Simple head amp for electret capsules

[Voyager10]

Over in my FET measurement thread I've been playing with "electret microphone" FETs - representative of the sort found built in to some capsules. The main difference between these and other condenser-mic JFETs is a built-in bias "resistor" / diode, which means you don't get to set the bias current externally (the circuit has to run with Vgs close to 0V, so the operating current is basically the Idss value).

I think there's room in the world for a circuit somewhere between the "SimpleP48" and "Alice" designs, in terms of complexity. Design goals included (a) low and balanced output impedance and (b) lack of DC offset between 'hot' and 'cold', as well as the usual low noise and THD.

Here's the design:


It's suitable for capsules without a built-in FET (like Transound 2555) or "3-wire" capsules (e.g. Primo EM273) with a built-in FET, where source and drain are accessible separately. I've tested it with 2SK660 and 2SK596 FETs (obsolete, buy from Ali and Ebay, sorry), and a J201 / BAV199 diode combination (see thread linked above), which are still available. (Obviously, 3-wire capsules have their own FET for Q1 above).

Basic theory of operation:

• Q1 is a source-follower with a very high load resistor, to keep drain current nearly constant.
• R1 is chosen according to the Idss of the FET, so that it has about 20V across it.
• Q2 buffers the source follower and feeds the output via C1.
• Collector current for Q2 comes through R2-R5 and LED D1 (this can be any small red or green LED; needs to have ~ 2V forward voltage at say 4mA current)
• D1 and Q2 hold the drain-source voltage of Q1 at about 2.5V, which helps eliminate the effects of drain-gate capacitance.
• C2 and R4/R5 ensure the output impedance on 'hot' and 'cold' is (very close to) balanced.
• Supply current through the R2/R4 leg and R3/R5 leg is (very close to) identical, so no DC offset.
• D2 protects Q2 from damage if the output is shorted whilst C1 is charged.

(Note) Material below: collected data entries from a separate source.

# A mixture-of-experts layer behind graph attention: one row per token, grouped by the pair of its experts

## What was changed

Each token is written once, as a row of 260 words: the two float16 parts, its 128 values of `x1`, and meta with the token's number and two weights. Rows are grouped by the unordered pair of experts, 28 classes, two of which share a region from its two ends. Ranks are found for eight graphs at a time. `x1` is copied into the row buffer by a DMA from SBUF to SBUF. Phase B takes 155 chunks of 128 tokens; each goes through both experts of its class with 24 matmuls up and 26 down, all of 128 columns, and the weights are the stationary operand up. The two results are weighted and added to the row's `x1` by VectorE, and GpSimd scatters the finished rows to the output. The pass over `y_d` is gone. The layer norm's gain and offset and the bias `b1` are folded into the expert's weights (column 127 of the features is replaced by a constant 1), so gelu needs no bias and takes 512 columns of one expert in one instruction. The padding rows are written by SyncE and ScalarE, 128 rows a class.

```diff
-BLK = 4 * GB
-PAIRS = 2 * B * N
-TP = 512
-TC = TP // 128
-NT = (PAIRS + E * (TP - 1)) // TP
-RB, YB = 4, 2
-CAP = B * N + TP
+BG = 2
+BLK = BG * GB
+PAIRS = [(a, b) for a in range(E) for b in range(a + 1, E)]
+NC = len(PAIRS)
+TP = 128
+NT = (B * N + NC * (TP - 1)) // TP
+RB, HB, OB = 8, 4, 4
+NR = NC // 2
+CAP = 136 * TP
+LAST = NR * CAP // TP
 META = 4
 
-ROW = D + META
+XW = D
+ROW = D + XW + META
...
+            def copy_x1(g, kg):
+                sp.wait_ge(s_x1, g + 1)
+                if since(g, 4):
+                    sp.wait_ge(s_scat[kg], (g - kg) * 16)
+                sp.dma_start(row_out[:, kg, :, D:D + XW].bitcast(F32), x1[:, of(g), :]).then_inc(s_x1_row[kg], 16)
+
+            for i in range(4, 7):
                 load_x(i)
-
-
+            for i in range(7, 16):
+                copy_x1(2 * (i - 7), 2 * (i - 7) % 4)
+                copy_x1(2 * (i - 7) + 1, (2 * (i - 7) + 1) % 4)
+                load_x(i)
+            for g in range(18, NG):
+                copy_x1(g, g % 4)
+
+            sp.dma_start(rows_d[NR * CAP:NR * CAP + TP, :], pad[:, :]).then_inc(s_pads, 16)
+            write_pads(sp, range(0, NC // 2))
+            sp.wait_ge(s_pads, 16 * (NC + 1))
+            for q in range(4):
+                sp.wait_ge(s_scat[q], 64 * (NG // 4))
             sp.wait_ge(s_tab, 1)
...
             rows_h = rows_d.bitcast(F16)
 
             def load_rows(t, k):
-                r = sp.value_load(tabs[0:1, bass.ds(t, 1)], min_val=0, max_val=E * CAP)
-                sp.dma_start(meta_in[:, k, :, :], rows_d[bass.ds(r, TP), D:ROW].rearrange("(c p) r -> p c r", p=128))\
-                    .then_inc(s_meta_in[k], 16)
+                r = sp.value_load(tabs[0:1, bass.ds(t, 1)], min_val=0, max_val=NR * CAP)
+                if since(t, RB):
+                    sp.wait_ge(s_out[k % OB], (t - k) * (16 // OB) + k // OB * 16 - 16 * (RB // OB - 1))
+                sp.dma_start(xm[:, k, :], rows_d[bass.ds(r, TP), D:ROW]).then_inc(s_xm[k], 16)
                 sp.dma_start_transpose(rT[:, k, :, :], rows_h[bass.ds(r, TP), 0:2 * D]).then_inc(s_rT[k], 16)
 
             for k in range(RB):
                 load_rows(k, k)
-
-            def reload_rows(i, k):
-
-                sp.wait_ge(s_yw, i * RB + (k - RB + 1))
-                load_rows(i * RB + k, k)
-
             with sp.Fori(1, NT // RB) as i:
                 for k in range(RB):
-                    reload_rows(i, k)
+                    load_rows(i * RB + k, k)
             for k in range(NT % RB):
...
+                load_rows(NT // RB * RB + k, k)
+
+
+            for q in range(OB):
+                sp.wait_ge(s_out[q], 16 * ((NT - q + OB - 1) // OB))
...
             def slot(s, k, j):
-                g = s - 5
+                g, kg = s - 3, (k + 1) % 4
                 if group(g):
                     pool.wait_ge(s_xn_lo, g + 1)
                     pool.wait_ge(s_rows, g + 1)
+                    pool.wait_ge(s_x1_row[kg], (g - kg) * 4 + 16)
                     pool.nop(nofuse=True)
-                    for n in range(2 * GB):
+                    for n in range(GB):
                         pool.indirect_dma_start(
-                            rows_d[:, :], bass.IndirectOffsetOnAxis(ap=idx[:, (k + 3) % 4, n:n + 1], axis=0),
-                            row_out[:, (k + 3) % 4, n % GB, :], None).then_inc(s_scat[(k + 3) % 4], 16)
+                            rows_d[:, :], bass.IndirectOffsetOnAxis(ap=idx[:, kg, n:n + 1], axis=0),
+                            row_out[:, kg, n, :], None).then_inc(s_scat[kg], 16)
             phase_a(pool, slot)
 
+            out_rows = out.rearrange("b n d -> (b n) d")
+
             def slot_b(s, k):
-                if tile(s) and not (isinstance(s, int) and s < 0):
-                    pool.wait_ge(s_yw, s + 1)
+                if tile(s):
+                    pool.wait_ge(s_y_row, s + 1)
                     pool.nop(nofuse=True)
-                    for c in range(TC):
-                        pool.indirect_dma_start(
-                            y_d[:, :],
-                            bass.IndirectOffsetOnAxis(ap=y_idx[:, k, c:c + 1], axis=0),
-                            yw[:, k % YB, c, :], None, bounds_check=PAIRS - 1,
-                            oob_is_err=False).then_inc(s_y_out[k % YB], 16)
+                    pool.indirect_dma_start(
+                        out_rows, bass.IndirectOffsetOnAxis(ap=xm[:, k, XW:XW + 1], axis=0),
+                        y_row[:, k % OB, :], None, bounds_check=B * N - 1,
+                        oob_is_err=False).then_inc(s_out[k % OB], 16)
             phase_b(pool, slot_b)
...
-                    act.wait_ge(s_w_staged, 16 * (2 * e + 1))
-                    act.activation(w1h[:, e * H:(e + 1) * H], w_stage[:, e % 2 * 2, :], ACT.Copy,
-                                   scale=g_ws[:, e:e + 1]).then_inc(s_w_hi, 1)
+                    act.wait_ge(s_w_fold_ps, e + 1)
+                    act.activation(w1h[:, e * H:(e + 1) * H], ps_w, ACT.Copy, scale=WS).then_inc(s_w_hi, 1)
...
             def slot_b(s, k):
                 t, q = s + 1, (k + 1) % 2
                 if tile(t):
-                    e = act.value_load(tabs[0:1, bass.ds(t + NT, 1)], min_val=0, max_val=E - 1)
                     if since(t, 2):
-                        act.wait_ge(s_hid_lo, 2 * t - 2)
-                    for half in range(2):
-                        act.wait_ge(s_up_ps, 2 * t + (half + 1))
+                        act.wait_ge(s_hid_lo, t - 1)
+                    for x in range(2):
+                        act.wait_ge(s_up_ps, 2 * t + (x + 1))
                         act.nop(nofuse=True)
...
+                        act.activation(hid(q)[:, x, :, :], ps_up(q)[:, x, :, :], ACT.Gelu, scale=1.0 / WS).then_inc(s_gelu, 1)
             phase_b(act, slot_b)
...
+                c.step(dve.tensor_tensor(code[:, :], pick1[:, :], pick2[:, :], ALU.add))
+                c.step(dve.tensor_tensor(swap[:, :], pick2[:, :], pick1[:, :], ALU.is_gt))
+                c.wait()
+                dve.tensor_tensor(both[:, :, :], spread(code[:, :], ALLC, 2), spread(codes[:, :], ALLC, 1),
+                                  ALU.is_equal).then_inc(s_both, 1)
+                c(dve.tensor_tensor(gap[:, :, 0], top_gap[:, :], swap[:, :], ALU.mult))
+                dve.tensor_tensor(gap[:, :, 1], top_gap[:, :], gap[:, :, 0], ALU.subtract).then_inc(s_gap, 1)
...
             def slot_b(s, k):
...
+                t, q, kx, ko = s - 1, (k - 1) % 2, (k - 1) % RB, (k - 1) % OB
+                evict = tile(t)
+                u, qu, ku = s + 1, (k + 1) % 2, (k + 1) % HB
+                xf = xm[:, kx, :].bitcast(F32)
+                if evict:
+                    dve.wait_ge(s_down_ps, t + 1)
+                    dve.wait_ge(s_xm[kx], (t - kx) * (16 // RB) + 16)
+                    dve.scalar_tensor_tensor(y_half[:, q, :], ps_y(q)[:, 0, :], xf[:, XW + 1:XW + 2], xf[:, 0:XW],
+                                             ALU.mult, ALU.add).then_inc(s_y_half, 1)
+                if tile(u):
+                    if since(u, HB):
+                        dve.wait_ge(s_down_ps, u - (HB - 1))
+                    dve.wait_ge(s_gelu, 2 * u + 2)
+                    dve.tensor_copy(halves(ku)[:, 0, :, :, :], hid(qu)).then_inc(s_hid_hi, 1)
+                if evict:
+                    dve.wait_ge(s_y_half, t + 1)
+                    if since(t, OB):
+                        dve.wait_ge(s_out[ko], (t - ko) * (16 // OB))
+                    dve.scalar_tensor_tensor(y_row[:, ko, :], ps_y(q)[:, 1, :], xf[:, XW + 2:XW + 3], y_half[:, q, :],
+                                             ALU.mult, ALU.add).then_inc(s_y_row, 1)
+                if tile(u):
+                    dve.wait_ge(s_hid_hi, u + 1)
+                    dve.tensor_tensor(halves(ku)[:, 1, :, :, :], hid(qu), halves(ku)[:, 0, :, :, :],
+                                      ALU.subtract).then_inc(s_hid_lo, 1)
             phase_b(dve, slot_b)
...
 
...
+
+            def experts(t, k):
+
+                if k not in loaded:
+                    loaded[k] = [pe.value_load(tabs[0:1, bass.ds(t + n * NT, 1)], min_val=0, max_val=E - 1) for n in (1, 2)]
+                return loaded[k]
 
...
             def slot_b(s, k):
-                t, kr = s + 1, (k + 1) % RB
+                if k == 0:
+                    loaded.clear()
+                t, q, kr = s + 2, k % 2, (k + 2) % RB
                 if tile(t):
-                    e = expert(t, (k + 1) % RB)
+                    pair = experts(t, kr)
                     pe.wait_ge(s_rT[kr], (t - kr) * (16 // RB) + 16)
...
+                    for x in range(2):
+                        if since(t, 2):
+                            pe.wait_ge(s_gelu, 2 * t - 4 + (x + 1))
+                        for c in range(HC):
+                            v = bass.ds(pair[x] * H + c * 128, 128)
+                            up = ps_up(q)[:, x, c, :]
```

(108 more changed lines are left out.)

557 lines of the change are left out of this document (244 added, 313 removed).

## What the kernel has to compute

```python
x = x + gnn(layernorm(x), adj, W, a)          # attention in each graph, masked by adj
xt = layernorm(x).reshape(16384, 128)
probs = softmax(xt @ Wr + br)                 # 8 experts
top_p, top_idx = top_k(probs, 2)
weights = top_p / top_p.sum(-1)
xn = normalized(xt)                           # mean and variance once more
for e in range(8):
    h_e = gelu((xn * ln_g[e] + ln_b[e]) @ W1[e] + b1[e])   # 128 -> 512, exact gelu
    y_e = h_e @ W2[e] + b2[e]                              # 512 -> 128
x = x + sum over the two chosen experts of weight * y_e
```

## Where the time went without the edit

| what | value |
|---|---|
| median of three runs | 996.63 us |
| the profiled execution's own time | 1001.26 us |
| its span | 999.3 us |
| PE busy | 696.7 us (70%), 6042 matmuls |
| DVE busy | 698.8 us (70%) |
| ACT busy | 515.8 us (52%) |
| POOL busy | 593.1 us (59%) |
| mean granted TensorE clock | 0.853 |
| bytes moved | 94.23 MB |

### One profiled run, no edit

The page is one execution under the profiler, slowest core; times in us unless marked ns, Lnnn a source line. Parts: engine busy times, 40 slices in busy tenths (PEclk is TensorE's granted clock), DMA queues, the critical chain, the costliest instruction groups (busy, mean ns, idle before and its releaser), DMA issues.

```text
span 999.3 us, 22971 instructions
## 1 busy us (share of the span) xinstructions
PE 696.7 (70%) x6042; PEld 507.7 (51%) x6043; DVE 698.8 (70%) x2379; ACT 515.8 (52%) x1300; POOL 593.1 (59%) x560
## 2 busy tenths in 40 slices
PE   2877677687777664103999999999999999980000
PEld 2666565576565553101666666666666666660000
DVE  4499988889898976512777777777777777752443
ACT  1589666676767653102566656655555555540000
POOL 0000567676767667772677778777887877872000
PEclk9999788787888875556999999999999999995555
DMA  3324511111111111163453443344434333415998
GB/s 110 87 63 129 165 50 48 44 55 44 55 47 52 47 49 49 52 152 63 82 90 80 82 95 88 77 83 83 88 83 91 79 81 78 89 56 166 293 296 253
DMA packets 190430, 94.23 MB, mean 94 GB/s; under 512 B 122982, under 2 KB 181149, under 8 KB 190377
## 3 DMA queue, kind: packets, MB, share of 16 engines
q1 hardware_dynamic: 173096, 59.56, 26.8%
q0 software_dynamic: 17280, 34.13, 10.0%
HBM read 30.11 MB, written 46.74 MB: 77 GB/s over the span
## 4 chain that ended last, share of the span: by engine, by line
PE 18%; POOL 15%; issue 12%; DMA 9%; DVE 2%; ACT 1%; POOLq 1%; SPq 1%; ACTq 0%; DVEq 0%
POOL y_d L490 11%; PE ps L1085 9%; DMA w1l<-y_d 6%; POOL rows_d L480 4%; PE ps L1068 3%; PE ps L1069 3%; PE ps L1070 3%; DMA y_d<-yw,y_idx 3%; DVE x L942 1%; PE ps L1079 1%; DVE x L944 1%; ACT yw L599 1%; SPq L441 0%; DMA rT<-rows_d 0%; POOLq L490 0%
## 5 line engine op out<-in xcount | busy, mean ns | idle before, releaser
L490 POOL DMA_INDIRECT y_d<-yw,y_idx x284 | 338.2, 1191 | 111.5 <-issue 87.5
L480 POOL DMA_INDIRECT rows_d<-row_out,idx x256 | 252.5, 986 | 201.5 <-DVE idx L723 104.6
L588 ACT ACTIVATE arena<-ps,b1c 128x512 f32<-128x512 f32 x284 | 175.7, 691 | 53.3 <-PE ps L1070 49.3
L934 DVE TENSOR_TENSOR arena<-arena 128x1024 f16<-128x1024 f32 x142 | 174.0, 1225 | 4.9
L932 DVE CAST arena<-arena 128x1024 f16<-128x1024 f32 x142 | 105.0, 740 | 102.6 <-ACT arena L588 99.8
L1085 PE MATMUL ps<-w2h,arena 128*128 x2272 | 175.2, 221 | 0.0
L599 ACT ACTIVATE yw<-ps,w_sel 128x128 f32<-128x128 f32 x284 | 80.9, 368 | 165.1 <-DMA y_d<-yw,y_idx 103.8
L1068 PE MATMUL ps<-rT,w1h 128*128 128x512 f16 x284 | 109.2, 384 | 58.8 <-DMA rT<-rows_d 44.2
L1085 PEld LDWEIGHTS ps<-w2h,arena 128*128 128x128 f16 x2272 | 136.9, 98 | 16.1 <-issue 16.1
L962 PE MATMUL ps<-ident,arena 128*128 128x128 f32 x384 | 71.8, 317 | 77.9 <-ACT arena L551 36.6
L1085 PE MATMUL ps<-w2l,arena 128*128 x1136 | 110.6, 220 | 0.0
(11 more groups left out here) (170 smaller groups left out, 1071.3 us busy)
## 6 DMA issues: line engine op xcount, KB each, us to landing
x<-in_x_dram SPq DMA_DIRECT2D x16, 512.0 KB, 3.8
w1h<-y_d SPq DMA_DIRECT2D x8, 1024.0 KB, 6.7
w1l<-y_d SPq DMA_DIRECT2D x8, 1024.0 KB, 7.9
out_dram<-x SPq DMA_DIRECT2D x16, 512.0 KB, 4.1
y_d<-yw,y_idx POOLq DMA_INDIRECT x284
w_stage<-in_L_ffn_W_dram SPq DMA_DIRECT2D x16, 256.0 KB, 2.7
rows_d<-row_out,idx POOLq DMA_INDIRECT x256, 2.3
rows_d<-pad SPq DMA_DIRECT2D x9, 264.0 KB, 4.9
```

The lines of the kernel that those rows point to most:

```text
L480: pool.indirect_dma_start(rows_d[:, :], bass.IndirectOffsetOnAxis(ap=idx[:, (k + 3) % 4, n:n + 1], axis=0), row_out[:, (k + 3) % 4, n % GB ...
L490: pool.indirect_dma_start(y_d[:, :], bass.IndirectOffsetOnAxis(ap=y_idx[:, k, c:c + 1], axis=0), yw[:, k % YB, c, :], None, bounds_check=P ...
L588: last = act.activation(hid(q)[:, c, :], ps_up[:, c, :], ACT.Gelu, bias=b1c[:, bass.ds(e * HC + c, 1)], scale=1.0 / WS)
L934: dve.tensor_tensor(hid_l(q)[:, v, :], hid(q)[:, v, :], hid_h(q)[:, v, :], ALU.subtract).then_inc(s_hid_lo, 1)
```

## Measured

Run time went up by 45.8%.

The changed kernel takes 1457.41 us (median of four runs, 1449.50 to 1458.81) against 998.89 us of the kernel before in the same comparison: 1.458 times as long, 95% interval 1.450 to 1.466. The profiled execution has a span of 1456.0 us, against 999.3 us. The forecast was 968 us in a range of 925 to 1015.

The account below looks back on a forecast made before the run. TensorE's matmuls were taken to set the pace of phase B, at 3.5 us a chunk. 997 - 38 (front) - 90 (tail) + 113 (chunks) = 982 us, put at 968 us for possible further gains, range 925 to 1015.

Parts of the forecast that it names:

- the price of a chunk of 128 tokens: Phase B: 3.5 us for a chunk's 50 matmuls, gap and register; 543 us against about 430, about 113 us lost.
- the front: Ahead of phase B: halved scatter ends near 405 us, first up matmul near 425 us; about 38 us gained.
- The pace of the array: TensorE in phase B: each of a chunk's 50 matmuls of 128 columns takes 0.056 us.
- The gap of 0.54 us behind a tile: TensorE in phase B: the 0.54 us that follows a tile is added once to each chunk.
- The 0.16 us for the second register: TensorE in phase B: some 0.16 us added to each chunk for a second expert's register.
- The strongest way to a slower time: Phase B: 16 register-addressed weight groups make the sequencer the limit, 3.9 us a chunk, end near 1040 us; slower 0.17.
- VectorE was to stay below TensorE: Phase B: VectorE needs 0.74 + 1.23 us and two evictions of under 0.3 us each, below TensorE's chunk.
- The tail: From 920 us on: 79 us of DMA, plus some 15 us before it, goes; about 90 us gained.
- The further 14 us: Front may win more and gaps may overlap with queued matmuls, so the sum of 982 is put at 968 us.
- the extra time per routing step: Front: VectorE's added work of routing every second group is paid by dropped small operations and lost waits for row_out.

Here's the prototype on some pad board:




Test signal input is on the left. There's a (socketed) capacitor to model the capsule capacitance, and sockets to allow Q1 and R1 to be selected.

 

[Voyager10]

Measurements​

I've measured noise, gain and THD, for the three sample FETs, and for 68pF and 10pF source capacitances (typical for a LDC and small electret capsule, respectively):

Parameter	2SK660	2SK596	J201/BAV199
R1 value (K)	120​	120​	68​
Measured R1 voltage	23​	22.9​	20.5​
Idss (mA)	0.19​	0.19​	0.30​
Maximum input voltage (0.5% THD, 1KHz), V RMS	4.6​	4.3​	4.7​
Gain, (Cin=68pF, 1KHz, 100mV), dB	-0.23​	-0.16​	-0.28​
Typical THD, (Cin=68pF, 100mV RMS input), %	0.0011​	0.0009​	0.0005​
Equivalent Input noise, (Cin=68pF, A-weighted), dBV	-120.9​	-120.9​	-122.5​
Gain, (Cin=10pF, 1KHz, 100mV), dB	-0.4​	-0.42​	-0.45​
Typical THD, (Cin=10pF, 100mV RMS input), %	0.0011​	0.0018​	0.001​
Equivalent Input noise, (Cin=10pF, A-weighted), dBV	-109.8​	-109​	-114.5​

That's nearly 5V RMS output before actual clipping sets in. My (Focusrite Clarett) input stage has a reasonably high input impedance, so maybe other preamps won't fare as well, but it's still plenty.

Here's a typical distortion spectrum at 1V RMS input (0.015%, according to REW, almost all second-harmonic):



And here are the noise curves:

Footnote​

Hat tip to @MicUlli for his Versatile input stage for SDC mics circuit. This borrows a lot of ideas from that design.

 

[k brown]

I imagine many would like to see some filtering between the 10ks and the FET drain, and some RF protection on the outputs.